*** Entries provided ***

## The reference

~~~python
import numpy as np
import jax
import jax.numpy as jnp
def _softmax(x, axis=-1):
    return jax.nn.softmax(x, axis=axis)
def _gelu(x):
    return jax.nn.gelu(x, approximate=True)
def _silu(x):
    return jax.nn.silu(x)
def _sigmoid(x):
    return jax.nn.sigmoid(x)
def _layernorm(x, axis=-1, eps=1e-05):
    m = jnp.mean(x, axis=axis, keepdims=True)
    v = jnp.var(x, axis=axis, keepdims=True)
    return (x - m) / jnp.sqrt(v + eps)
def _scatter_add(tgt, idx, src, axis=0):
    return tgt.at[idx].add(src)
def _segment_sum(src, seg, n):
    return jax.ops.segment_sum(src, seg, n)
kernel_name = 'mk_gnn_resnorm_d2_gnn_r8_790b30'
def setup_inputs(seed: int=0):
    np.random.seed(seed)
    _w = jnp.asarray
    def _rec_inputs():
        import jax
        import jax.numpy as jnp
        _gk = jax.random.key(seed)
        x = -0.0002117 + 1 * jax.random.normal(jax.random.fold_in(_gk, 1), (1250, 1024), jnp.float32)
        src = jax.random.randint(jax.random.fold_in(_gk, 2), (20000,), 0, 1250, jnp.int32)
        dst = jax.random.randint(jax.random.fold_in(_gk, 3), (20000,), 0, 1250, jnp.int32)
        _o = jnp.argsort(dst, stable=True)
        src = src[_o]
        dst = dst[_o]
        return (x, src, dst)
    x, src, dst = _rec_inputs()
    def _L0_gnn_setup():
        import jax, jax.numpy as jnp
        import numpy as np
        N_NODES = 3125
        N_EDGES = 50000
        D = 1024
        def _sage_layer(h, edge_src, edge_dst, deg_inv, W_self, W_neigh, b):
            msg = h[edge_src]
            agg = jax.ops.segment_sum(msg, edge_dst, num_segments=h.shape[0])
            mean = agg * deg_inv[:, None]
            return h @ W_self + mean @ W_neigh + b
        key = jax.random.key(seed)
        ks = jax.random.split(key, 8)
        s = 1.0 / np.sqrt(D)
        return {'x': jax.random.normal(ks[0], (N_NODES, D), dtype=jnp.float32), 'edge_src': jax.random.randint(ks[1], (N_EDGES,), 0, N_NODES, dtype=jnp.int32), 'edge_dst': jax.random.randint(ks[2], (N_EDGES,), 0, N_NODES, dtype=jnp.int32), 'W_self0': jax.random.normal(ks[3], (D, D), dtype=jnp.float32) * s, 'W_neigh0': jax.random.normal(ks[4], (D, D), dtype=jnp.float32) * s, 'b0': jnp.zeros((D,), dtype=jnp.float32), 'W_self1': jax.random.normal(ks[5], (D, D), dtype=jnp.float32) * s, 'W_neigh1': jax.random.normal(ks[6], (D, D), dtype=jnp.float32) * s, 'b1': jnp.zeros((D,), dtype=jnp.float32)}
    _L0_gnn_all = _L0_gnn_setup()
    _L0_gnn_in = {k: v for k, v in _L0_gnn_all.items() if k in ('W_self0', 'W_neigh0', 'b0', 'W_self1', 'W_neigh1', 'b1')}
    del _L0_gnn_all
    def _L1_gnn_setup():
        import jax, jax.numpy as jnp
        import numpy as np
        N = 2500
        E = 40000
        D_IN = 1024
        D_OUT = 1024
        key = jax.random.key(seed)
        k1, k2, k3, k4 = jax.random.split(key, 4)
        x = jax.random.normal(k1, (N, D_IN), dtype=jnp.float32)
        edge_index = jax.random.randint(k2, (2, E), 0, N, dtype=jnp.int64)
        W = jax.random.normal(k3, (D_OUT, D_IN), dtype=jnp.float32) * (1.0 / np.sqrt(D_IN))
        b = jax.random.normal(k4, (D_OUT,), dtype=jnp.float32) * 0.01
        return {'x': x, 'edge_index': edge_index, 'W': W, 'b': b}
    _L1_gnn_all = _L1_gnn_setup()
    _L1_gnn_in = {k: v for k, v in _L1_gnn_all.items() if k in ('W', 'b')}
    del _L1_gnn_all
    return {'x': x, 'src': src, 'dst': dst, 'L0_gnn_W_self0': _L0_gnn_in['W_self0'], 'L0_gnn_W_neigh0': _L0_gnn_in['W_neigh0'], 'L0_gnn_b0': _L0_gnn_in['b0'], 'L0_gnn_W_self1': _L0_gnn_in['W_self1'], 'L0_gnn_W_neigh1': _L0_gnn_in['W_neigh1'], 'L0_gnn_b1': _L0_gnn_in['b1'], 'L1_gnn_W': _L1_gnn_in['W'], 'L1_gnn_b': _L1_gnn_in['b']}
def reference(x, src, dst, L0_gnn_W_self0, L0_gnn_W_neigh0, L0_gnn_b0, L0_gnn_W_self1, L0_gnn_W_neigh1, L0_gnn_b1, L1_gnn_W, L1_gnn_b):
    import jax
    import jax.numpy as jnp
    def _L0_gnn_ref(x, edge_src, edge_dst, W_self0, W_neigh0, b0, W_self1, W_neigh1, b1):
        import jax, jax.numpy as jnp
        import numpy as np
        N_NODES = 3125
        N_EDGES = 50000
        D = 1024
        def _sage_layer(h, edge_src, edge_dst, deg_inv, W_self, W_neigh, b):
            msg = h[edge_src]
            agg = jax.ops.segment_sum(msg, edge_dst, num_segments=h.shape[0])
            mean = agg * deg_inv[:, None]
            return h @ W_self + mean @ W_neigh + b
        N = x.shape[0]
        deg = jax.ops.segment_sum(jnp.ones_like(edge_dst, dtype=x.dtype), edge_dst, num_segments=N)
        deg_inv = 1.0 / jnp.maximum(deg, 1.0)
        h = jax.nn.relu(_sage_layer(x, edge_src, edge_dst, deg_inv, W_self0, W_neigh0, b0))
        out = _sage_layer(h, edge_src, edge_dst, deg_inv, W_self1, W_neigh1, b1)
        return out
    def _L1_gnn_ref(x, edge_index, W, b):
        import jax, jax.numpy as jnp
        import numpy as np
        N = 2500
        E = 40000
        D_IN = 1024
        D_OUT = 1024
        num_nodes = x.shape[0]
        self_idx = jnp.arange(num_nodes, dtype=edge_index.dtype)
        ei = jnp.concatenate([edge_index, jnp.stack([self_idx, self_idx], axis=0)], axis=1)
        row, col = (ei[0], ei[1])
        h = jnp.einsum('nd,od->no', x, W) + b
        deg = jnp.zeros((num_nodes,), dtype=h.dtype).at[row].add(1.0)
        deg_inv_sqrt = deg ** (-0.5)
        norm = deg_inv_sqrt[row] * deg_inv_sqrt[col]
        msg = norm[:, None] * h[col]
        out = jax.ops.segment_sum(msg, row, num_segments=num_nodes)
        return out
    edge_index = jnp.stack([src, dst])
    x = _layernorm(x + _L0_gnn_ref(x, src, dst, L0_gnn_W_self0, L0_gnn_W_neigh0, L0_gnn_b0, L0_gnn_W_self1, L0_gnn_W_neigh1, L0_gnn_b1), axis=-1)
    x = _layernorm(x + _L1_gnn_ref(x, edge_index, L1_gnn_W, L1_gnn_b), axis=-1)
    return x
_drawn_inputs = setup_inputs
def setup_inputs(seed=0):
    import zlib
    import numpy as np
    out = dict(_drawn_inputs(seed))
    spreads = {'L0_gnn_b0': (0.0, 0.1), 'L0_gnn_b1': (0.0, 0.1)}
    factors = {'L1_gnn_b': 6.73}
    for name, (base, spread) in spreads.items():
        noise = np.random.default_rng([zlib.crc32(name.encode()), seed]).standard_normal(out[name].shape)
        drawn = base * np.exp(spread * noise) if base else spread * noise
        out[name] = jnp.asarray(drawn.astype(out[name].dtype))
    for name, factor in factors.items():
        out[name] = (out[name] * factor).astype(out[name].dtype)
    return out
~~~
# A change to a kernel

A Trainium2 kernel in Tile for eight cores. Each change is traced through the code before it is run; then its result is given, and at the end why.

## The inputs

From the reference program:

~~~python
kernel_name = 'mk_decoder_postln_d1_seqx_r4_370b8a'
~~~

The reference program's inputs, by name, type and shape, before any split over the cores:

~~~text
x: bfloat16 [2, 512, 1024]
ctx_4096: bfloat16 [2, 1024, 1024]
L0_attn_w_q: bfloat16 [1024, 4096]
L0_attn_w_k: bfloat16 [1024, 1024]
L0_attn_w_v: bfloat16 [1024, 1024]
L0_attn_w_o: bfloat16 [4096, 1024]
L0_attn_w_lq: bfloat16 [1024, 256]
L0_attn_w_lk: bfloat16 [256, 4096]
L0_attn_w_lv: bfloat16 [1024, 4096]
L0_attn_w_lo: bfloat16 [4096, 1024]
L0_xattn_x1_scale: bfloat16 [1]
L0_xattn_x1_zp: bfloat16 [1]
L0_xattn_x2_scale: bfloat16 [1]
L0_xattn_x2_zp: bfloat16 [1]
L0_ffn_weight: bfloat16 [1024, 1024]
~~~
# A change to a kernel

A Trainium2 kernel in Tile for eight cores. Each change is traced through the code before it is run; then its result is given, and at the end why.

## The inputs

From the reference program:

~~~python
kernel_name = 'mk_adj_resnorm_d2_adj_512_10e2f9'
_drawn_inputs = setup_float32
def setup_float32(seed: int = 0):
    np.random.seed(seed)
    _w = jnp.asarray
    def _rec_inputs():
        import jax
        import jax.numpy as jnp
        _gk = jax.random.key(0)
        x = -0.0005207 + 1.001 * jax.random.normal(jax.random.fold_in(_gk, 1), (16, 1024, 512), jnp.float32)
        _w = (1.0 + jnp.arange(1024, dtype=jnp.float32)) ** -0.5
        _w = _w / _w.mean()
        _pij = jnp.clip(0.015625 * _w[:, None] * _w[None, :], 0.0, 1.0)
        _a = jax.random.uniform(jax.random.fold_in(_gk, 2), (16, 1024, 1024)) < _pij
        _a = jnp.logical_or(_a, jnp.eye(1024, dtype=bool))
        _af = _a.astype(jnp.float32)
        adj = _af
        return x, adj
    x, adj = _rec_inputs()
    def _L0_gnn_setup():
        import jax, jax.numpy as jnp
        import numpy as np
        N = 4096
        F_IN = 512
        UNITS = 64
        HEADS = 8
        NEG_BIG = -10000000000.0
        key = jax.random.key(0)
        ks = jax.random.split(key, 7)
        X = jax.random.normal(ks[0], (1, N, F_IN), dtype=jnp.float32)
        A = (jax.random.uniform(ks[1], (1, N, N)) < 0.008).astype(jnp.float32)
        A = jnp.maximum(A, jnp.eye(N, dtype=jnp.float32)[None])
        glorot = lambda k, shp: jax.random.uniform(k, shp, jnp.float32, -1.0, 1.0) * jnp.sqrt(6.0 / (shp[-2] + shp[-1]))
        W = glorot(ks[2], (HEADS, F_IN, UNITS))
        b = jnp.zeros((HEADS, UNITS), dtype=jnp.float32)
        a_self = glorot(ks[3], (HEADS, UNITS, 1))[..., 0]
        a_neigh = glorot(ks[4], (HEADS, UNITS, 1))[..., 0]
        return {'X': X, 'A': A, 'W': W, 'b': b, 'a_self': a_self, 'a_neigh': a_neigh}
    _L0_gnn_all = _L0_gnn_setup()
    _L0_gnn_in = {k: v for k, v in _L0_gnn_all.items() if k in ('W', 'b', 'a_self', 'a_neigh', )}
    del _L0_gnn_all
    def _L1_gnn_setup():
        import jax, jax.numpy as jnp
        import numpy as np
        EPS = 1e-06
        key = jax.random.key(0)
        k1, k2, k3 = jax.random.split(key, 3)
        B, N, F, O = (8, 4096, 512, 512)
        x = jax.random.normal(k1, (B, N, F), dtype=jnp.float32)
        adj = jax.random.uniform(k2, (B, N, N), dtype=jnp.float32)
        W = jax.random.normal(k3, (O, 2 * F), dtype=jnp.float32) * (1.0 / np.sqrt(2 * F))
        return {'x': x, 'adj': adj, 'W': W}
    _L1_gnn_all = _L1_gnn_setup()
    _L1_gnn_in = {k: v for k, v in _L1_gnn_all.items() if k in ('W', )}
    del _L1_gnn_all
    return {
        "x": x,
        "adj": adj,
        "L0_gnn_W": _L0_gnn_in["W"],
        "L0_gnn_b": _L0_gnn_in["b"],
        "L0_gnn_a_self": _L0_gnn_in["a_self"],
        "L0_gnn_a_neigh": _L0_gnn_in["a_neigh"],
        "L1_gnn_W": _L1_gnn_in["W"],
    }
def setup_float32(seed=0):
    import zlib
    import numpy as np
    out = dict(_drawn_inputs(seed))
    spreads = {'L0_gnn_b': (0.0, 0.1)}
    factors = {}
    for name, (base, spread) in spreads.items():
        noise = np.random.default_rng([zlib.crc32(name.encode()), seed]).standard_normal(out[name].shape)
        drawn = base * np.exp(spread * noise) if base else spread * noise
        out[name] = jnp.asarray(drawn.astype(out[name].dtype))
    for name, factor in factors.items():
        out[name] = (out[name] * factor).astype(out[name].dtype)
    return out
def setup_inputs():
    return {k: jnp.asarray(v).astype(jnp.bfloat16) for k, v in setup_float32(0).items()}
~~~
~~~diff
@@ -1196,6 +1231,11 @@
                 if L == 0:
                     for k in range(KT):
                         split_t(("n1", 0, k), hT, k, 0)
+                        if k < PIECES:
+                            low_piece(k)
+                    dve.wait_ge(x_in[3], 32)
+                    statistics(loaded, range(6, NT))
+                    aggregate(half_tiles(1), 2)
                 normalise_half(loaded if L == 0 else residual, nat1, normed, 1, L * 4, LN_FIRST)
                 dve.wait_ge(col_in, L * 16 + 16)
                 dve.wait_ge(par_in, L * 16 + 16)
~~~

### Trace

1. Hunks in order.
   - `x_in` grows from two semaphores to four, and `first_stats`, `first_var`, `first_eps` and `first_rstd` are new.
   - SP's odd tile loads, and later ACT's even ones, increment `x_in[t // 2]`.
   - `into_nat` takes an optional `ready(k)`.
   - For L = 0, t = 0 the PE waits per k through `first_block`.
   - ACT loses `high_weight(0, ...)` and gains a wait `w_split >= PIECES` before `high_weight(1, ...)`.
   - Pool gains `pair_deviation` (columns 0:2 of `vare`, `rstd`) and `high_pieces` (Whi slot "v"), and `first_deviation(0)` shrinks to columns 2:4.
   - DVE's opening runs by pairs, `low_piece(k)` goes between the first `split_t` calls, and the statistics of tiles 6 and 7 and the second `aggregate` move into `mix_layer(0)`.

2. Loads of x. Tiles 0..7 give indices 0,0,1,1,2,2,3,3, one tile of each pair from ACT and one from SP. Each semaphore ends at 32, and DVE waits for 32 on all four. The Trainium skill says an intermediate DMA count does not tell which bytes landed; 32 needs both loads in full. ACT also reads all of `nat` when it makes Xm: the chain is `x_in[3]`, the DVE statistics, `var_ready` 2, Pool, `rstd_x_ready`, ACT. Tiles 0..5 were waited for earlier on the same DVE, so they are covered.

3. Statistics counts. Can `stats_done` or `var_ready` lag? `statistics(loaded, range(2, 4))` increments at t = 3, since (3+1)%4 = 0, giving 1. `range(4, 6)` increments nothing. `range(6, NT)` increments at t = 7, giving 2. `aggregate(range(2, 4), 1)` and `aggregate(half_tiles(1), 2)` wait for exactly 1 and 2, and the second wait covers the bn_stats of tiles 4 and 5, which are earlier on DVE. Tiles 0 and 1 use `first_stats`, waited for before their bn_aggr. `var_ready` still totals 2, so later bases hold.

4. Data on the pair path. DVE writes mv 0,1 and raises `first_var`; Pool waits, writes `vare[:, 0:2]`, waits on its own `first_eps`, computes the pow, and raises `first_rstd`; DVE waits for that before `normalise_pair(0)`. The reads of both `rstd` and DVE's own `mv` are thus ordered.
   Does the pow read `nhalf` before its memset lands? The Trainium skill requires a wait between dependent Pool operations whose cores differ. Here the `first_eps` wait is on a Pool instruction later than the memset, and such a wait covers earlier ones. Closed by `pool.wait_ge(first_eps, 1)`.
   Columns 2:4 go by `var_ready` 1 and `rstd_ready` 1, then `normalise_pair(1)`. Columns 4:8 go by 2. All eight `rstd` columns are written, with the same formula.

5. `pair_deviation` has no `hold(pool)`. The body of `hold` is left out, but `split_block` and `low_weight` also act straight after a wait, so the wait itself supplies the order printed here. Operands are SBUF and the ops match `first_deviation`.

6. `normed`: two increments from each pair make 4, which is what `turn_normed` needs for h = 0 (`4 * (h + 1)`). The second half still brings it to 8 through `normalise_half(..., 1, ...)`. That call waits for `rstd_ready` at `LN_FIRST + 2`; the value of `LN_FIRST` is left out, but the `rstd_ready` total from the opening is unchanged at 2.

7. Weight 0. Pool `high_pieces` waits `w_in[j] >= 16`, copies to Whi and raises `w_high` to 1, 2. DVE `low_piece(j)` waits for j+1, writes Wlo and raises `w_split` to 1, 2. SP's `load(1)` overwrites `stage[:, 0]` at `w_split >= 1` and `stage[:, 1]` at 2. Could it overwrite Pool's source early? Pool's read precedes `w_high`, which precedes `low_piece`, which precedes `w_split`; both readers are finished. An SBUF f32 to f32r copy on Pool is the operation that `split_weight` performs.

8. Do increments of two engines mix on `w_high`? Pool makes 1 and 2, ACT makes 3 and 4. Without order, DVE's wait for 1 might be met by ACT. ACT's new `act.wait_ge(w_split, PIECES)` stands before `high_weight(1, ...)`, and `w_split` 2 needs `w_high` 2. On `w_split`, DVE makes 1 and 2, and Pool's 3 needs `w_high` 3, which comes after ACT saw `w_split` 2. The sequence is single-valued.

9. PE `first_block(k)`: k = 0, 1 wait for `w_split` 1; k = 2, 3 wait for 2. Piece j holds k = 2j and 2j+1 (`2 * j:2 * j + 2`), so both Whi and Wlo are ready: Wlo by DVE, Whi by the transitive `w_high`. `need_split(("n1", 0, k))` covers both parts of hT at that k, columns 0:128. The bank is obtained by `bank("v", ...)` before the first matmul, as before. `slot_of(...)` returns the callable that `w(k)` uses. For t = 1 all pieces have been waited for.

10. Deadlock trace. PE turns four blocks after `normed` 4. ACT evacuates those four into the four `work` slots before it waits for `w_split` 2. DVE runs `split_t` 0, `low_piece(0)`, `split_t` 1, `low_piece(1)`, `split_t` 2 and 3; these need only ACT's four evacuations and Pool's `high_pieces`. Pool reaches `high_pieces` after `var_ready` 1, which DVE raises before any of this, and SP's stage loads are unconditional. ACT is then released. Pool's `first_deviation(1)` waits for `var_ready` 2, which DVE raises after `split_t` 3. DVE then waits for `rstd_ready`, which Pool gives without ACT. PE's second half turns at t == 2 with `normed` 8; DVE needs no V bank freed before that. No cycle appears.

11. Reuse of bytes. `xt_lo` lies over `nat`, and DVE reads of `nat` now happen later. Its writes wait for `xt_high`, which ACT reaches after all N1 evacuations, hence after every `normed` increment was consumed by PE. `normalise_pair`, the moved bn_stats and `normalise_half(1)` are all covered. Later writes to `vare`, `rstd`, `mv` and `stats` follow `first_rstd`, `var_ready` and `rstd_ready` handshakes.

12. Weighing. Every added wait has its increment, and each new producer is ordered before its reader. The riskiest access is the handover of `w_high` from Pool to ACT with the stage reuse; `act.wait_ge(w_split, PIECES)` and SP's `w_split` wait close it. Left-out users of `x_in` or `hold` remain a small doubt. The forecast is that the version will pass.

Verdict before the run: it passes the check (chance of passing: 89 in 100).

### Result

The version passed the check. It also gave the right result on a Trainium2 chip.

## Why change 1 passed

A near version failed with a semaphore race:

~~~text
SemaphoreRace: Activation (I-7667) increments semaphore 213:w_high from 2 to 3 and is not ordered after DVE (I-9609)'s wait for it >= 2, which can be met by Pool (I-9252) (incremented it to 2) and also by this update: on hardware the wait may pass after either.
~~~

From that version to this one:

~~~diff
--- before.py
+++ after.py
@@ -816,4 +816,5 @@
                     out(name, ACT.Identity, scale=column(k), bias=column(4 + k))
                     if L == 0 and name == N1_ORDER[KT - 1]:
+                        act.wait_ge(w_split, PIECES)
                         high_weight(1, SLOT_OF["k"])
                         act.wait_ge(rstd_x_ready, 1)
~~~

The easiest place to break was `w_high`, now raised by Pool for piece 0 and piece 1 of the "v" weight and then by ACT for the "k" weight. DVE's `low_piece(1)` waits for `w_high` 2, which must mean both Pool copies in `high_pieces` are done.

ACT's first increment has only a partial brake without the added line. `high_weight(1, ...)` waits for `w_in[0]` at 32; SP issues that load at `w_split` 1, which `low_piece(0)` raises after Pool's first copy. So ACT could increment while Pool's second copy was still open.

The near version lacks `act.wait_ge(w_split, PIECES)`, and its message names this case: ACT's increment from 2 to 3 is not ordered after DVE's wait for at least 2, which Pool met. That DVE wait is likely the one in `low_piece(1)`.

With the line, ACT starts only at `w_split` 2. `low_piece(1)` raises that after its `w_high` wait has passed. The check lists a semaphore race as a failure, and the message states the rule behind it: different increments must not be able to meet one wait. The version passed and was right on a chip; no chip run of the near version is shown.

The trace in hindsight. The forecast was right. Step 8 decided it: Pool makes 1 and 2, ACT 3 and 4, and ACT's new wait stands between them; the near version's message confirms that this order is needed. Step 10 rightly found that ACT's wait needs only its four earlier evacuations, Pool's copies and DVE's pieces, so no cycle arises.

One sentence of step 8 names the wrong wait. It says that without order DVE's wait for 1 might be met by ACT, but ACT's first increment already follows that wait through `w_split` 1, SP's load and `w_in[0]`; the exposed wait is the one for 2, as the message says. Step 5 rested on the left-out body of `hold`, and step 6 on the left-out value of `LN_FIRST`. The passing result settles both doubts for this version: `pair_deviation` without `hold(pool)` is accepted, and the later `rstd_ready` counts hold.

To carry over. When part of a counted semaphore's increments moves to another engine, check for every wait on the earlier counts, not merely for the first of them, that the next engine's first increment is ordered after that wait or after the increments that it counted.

*** End of Entries provided ***

* [What is being asked]: Your answer should consist of the lines from the line with "1. Hunks in order." to the line with "takes an optional" above, repeated exactly, both ends included.

* [Solution to this exercise]:
1. Hunks in order.
   - `x_in` grows from two semaphores to four, and `first_stats`, `first_var`, `first_eps` and `first_rstd` are new.
   - SP's odd tile loads, and later ACT's even ones, increment `x_in[t // 2]`.
   - `into_nat` takes an optional `ready(k)`.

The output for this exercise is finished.